Sebastián ha señalado que la situación libia no provocará problemas de abastecimiento en España, puesto que el petróleo de este país representa un 13 por ciento del consumo español, "y es perfectamente sustituible por otras fuentes", y el gas no llega al dos por ciento.

Lo que sí existe, ha dicho, es un riesgo de que suba más el precio del barril, y eso tendría claras repercusiones en la economía española y en los ciudadanos.

"Por cada diez euros que sube el barril, nos cuesta 6.000 millones de euros a la economía española; y a Europa le cuesta lo que todo su presupuesto", ha explicado.

Ha considerado, a este respecto, que ante el "alto" componente especulativo del mercado del crudo habría que emprender acciones globales y desde la UE para acabar con dicha especulación, además de pedir a la OPEP que aumente la producción frente a la situación de incertidumbre.

Con todo, ha insistido en que ante la subida del precio lo único que se puede hacer es ahorrar energía y reforzar los planes de ahorro.

A este respecto, no ha querido adelantar nada sobre el plan que prevé aprobar el Consejo de Ministros este viernes, ya que es algo que atañe a muchos Ministerios, tiene varias fases, y debe aún debatirse.

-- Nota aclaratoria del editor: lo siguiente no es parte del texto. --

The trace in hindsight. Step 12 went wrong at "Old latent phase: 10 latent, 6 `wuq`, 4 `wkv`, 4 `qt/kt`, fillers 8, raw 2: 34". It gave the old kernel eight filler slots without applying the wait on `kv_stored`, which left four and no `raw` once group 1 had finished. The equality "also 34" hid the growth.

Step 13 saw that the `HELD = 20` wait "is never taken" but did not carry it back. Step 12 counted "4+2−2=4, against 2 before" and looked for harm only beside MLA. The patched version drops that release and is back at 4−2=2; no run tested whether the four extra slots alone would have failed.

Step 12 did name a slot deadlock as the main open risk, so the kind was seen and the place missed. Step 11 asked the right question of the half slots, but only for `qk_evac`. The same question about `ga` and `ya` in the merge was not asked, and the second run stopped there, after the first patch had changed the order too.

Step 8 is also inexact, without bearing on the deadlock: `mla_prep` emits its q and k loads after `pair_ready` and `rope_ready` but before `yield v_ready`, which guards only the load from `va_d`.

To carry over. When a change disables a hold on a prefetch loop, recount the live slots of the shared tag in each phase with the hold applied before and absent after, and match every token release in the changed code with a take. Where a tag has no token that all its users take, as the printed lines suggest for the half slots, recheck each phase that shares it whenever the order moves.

De hecho, fuentes del Gobierno han señalado que de aquí al viernes se va a trabajar en el plan de ahorro, aprovisionamiento y eficiencia energética.

A pesar de tener la garantía de que no habrá problemas con el suministro mientras la crisis no afecte a países como Arabia Saudí, el Ejecutivo quiere ponerse en el peor de los escenarios para que, llegado el momento, España esté preparada.